The Australia-PNG agreement allocates the primary taxing right to the country in which the services are performed; If PNG levies no taxes, Australia’s worldwide taxation rights remain and the foreign tax credit mechanism is reduced to a formality.
Players who actually give up residence, such as those who move their families to PNG for the year, will benefit from this. Players who fly home in the off-season, maintaining properties in Sydney and training in Australia, may find themselves taxpayers nowhere where they want to be. Unless the federal government changes previously prescribed laws.

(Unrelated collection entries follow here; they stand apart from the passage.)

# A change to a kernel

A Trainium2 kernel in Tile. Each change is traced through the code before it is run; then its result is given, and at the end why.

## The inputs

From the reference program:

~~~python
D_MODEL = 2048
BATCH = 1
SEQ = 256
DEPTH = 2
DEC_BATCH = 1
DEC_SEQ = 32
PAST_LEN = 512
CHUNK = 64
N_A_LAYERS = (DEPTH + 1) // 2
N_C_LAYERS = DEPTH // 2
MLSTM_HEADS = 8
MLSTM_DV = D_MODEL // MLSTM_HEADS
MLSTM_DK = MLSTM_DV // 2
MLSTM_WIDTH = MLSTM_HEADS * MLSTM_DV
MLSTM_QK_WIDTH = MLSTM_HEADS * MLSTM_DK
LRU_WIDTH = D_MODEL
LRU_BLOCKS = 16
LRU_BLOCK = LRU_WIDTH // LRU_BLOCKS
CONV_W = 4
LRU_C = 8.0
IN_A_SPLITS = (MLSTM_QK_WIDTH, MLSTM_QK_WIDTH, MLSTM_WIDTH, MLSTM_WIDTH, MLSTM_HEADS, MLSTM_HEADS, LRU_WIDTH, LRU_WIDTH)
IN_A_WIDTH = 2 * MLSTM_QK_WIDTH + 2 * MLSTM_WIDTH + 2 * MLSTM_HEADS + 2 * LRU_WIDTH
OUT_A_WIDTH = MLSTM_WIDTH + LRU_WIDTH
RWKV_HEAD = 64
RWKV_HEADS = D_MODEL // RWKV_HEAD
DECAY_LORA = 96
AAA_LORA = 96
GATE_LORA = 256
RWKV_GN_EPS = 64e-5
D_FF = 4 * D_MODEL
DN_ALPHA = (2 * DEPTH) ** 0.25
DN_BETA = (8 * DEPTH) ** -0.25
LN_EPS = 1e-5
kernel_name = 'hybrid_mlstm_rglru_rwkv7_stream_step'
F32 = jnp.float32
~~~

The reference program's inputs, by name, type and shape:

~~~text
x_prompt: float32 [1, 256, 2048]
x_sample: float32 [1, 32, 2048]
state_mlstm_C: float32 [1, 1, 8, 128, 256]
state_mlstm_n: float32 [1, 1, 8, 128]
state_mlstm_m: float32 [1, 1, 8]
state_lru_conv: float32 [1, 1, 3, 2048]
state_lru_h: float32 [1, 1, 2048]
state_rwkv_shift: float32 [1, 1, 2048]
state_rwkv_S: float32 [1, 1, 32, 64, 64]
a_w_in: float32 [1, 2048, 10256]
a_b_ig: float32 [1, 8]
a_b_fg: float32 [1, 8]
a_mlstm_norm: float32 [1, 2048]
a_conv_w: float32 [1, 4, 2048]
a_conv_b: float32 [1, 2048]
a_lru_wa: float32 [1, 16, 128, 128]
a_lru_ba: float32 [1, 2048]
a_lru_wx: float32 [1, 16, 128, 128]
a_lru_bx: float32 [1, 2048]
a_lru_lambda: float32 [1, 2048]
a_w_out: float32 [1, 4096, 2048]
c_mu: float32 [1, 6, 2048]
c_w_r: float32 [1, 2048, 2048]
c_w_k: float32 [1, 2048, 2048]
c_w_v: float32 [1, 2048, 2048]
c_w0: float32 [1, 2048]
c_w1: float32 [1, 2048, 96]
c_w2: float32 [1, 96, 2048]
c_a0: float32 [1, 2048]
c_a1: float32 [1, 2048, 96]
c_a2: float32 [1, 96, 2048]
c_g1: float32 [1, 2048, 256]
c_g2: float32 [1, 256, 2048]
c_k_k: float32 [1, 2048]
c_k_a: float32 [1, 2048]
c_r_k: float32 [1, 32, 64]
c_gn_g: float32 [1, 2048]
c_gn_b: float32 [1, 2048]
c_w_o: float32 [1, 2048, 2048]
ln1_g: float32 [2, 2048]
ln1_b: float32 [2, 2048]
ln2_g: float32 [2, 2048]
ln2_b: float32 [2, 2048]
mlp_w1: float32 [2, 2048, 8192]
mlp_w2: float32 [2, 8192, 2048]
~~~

The tax exemptions offered constitute an unfair advantage; because the structure is set at the highest marginal rate rather than the actual non-pecuniary cost of relocation; and because it covers the entire list, not just those for whom Port Moresby presents a real disadvantage. The exemption is used as a carrot to persuade people who would not normally choose to live in the country. And you and I are kicking the can for it.
It is also unfair because it operates outside any formal cap mechanism and therefore integrity disciplines.
All comparable foreign regimes – Spain’s, Italy’s and the AFL’s – have either been disbanded, restricted or now stand as a cautionary tale.
The reality of Port Moresby may justify this allowance. This does not justify effectively removing the salary cap for a team dressed in foreign policy language and regional unification iconography.
The cover is a fig leaf only as long as the leaf is still attached to the tree.